Market Mondays: Markets stuck in a familiar cycle as geopolitics and momentum collide
Markets reintroduce some headline risk as geopolitical tensions flare once again whilst keeping focus on the CPI report this week.
Markets are once again caught in a familiar pattern, where headline-driven volatility masks a much stronger underlying trend. Over the past 24 hours, the narrative has flipped yet again, with reports that the US has rejected Iran’s latest proposal for peace talks. That has been enough to push oil higher and reintroduce some risk aversion at the margins, but the broader market reaction has been notably contained.
Brent Crude daily chart

Past performance is not a reliable indicator of future results.
This back-and-forth dynamic has become a defining feature of recent weeks. Constructive headlines around negotiations are quickly followed by setbacks, creating short bursts of volatility without fundamentally altering the trajectory of markets. Despite the deterioration in talks, the ceasefire itself remains in place, and that appears to be enough for investors to maintain a relatively optimistic stance. In essence, markets are reacting to the direction of headlines, but pricing a longer-term outcome where the conflict ultimately de-escalates.
The technical backdrop reinforces this view. US equities, particularly the Nasdaq 100, continue to show exceptionally strong momentum, with prices pushing higher despite increasingly stretched positioning. The speed of the rally — with momentum indicators in overbought territory — suggests that this is as much a positioning and sentiment-driven move as it is a fundamental one. There is a clear element of FOMO at play, with investors reluctant to step away from a market supported by strong earnings and improving profit expectations.
Nasdaq 100 daily chart

Past performance is not a reliable indicator of future results.
Those fundamentals remain the key anchor. Earnings season has delivered robust growth and rising margins, particularly in the US, helping to justify elevated valuations. At the same time, valuations are not yet at extremes, which gives markets room to absorb some volatility without triggering a broader repricing. This helps explain why equities have been able to look through geopolitical noise, even as oil remains elevated.

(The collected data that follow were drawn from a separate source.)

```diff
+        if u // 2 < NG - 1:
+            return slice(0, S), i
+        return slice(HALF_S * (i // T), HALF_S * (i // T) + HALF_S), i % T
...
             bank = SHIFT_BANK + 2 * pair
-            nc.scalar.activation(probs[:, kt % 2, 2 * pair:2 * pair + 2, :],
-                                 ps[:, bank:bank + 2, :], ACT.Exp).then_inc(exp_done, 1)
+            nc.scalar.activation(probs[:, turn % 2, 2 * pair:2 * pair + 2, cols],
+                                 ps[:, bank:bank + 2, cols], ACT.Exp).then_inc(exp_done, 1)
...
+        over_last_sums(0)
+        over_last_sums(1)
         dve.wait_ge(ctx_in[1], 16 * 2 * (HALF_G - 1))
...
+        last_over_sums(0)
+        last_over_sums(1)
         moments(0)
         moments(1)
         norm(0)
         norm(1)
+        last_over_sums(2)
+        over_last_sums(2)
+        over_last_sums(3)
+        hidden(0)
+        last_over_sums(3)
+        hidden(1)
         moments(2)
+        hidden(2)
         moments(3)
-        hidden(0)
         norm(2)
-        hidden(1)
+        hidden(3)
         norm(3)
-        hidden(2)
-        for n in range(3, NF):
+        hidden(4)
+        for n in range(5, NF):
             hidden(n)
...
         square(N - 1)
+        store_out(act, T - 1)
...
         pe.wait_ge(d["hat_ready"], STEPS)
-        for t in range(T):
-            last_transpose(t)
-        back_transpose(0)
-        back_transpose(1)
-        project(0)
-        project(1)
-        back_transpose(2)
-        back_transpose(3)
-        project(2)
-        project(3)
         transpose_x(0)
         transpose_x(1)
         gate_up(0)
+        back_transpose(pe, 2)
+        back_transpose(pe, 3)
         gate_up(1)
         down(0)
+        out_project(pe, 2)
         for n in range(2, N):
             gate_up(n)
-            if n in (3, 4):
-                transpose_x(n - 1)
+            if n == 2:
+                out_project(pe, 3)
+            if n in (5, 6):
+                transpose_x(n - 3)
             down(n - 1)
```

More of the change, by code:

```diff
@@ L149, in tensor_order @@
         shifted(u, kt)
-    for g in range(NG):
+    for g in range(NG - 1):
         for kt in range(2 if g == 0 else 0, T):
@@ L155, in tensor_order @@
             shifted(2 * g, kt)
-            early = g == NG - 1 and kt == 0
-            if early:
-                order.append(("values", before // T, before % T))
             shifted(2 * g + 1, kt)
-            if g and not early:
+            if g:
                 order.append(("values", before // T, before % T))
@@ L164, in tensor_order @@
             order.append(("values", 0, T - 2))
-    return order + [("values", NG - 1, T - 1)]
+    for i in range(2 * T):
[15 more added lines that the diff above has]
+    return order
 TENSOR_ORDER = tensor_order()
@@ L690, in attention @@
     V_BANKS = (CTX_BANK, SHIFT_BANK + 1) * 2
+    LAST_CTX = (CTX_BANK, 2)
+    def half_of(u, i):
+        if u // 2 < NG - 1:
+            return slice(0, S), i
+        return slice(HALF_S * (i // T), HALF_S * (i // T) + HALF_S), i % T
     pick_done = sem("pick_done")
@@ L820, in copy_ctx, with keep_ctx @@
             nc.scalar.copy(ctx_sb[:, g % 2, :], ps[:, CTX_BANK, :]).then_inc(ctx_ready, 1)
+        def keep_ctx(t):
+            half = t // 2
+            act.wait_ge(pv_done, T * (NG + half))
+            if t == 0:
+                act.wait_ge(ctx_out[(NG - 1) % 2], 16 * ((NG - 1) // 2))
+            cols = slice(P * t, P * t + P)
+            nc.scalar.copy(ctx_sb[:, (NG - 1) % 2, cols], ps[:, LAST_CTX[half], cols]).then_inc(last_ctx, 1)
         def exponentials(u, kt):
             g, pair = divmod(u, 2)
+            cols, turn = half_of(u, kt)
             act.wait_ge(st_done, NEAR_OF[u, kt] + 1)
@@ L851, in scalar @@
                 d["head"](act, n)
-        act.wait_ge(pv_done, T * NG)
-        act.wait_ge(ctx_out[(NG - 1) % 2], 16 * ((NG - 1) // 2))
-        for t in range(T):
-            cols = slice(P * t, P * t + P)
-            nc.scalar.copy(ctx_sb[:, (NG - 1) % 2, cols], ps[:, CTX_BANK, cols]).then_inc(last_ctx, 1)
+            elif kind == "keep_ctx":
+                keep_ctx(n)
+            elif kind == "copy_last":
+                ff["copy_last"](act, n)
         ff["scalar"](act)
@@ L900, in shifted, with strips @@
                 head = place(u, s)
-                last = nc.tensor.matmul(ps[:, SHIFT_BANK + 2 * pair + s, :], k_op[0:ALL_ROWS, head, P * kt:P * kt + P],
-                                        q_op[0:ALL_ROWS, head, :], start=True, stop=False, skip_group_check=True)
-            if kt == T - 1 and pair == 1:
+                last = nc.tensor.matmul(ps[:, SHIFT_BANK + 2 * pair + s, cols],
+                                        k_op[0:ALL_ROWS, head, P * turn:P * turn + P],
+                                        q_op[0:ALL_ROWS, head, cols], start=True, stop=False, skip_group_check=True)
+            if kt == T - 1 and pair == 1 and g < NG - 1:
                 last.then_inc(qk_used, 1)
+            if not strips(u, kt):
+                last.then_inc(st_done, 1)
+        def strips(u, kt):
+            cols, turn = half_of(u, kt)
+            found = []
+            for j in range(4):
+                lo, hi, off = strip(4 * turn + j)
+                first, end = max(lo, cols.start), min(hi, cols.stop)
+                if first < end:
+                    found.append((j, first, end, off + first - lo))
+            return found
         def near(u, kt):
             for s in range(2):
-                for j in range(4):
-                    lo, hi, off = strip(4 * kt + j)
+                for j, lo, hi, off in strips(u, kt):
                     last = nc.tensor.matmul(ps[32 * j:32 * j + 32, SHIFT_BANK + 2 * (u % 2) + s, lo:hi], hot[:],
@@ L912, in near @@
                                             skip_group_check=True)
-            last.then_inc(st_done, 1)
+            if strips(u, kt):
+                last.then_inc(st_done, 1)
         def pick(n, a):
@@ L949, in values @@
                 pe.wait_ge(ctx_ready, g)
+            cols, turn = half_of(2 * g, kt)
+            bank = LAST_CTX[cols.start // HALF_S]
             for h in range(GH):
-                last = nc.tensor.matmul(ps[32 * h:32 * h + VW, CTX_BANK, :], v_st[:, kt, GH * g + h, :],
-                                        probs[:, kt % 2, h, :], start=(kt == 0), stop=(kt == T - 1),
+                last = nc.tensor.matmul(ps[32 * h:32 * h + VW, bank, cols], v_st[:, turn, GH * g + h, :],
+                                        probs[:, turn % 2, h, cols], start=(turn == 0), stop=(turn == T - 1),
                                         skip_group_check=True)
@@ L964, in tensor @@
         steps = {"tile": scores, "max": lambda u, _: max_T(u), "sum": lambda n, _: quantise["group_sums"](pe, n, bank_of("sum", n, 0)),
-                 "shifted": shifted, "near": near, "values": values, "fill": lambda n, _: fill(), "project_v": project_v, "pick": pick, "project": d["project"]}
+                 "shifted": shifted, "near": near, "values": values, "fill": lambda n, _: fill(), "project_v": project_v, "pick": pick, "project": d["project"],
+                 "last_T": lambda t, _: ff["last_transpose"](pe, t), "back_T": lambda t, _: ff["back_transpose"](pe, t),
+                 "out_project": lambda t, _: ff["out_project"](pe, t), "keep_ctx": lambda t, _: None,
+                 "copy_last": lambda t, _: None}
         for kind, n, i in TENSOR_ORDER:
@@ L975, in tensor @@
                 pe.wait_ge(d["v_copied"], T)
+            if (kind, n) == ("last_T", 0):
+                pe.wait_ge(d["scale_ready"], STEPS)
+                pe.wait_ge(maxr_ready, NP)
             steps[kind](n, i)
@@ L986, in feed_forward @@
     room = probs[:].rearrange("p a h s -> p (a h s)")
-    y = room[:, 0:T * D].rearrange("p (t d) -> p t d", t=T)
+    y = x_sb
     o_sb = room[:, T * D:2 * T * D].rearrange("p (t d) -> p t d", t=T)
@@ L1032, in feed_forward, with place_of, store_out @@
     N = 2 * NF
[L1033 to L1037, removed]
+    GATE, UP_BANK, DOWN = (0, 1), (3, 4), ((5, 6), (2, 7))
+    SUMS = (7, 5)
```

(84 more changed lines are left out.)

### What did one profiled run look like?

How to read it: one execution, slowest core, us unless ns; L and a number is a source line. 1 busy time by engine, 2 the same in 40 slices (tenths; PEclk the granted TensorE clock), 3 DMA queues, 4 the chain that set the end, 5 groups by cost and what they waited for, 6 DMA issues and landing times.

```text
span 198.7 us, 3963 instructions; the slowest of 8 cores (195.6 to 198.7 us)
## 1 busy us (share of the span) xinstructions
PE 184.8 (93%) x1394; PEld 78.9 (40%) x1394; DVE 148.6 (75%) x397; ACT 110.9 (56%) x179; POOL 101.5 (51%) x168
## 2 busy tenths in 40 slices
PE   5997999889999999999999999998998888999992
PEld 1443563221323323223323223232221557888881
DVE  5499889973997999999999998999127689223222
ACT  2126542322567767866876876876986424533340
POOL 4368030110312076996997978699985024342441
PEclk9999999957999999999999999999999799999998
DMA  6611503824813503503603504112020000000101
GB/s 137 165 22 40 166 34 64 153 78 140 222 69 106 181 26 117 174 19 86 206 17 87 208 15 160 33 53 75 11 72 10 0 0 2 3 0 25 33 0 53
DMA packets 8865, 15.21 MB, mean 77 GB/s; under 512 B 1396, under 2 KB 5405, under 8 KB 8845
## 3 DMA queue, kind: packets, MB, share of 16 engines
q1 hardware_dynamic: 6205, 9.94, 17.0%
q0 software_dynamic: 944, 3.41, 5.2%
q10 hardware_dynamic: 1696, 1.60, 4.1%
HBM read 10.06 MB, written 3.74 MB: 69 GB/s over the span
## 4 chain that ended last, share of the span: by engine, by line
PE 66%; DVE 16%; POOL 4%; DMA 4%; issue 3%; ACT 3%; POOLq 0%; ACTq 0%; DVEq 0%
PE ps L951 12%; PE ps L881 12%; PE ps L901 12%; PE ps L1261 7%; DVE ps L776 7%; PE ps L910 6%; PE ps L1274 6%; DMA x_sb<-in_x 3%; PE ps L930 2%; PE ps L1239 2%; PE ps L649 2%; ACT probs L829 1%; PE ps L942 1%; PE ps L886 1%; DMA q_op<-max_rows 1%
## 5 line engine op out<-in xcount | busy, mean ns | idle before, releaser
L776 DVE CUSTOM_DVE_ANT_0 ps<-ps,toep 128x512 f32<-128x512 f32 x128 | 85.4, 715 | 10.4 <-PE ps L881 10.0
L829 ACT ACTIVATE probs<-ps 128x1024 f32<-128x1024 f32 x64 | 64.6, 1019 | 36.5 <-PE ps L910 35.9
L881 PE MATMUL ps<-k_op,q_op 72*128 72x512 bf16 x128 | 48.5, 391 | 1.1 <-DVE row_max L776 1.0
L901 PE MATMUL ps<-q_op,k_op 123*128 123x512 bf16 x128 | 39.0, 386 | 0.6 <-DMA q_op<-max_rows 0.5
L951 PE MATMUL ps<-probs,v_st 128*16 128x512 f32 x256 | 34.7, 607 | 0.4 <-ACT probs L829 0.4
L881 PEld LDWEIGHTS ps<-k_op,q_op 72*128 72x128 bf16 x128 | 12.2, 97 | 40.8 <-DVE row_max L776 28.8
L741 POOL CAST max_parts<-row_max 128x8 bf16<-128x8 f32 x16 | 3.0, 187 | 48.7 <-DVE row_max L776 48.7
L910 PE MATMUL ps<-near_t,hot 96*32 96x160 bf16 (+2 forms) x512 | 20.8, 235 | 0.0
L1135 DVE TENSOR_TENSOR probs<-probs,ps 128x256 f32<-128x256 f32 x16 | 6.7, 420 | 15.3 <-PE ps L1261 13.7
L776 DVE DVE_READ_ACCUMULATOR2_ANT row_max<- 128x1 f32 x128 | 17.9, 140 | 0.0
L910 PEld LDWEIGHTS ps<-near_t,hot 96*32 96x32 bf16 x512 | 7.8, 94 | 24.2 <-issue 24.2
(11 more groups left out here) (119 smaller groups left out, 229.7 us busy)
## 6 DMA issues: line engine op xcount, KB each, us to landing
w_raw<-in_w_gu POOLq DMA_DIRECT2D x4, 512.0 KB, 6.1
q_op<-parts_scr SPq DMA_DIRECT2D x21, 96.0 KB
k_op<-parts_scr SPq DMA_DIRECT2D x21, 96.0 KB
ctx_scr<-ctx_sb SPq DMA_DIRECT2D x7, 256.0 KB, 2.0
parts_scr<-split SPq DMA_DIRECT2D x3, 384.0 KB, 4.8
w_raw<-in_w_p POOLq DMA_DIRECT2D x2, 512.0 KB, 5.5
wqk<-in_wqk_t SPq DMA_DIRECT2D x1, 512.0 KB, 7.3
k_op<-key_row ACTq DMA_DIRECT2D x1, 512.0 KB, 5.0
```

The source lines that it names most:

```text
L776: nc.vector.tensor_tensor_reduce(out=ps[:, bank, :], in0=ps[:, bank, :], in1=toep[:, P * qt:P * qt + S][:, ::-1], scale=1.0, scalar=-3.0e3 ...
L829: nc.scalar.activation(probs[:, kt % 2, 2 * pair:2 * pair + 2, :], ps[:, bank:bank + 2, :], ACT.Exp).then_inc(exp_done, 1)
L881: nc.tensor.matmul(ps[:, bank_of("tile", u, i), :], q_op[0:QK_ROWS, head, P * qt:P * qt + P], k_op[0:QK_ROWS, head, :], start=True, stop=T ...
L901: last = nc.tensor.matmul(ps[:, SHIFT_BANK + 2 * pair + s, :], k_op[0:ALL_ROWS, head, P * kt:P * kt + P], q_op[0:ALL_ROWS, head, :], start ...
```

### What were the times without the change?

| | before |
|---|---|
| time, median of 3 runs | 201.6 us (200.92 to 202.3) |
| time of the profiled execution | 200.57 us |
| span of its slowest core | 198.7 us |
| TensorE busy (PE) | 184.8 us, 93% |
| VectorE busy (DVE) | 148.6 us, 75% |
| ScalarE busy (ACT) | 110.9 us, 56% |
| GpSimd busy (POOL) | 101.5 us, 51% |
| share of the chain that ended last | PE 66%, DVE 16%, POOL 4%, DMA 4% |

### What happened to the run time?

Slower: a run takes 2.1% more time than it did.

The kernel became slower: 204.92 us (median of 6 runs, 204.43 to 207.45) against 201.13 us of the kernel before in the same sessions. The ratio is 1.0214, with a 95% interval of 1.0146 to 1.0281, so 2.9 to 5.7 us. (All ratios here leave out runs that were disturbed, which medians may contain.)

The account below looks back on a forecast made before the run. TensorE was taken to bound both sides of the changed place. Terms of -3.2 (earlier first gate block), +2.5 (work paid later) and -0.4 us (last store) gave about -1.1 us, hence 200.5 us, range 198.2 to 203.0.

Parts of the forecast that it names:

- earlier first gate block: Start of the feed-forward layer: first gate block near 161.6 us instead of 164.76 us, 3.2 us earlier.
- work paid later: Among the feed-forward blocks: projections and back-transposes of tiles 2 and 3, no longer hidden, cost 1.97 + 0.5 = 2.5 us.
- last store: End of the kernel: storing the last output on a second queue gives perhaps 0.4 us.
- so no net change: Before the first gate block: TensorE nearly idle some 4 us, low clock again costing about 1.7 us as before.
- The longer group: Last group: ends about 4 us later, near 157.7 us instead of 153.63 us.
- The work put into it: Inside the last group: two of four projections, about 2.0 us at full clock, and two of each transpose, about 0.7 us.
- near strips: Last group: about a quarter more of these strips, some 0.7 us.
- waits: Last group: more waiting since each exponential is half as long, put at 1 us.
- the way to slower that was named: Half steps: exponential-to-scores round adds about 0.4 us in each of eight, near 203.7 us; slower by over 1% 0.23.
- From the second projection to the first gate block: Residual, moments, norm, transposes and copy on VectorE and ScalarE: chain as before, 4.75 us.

However, this creates a fragile equilibrium. Markets are effectively pricing a scenario where geopolitical risks do not escalate meaningfully, earnings remain strong and policy stays predictable. That leaves little margin for error. Any meaningful deterioration in negotiations, or a sustained increase in energy prices, could quickly challenge the current positioning.
Another key focus this week will be the US CPI release, which has the potential to challenge or reinforce the current narrative. Markets will be watching closely for signs that the recent energy shock is feeding into broader inflation, particularly through core and “supercore” measures. A benign print would support the view that inflation remains under control and allow equities to extend gains. However, a stronger-than-expected reading could push yields higher, strengthen the dollar and test the resilience of risk assets, especially given how stretched positioning has become.

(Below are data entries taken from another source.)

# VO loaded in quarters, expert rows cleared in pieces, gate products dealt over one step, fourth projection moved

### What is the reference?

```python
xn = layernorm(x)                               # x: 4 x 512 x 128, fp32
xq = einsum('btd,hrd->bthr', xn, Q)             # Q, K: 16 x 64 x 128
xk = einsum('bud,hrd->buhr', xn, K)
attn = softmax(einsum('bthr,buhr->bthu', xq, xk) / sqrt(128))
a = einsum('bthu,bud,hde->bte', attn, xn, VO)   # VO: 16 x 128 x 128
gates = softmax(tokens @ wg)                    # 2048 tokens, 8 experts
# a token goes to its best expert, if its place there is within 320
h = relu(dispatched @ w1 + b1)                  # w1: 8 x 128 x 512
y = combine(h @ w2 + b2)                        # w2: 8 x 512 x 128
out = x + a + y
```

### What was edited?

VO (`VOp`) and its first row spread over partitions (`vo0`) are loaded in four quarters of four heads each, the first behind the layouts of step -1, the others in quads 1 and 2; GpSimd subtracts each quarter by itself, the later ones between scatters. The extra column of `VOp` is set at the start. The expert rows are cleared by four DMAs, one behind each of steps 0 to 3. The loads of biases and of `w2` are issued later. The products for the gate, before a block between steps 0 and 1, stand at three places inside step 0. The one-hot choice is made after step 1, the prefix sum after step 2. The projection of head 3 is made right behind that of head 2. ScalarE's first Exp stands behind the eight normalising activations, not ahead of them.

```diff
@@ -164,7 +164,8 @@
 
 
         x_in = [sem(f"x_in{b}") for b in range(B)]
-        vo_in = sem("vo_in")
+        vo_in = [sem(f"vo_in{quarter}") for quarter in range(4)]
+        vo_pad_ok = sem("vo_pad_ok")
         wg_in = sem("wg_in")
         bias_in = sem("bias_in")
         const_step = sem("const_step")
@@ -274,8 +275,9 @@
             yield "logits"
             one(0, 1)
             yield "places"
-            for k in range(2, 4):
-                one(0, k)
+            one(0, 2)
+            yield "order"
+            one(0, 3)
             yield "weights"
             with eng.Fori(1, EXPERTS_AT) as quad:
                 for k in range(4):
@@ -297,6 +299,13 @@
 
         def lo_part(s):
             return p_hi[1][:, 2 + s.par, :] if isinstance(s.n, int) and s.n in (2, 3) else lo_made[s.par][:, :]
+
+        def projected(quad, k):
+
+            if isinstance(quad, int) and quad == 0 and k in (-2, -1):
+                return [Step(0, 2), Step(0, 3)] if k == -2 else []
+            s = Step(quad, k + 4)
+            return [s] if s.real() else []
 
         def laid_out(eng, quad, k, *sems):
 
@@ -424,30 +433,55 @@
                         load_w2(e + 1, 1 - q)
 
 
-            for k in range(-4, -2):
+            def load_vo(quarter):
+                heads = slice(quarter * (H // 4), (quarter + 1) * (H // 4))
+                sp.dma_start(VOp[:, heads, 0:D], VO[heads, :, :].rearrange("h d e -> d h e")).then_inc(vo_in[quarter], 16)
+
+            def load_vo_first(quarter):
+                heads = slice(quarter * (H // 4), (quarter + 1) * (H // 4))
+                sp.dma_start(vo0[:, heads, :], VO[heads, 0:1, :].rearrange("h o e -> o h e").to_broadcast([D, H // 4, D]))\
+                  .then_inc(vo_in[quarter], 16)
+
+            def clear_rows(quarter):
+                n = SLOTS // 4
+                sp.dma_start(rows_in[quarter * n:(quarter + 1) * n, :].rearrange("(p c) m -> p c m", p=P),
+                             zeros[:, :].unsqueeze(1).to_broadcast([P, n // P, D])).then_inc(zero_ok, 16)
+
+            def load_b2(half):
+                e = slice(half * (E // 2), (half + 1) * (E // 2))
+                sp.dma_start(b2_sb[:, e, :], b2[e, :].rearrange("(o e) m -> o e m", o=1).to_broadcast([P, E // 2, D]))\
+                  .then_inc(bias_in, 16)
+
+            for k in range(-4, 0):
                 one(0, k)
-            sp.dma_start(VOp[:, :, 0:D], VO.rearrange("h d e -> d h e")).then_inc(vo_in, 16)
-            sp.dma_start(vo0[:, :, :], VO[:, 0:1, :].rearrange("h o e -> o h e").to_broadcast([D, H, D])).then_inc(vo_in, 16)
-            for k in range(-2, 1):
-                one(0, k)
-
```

In the near term, the focus may shift back toward geopolitics. With fewer economic data releases this week, markets may be more sensitive to political developments, particularly around the Strait of Hormuz. While the broader trend remains intact, the risk is that volatility could increase if the narrative shifts again.
For now, the dominant theme remains unchanged: markets are trading momentum and probabilities rather than certainty. The bias is still toward optimism, but it is an optimism that depends heavily on things not getting worse — and that makes the current setup inherently unstable.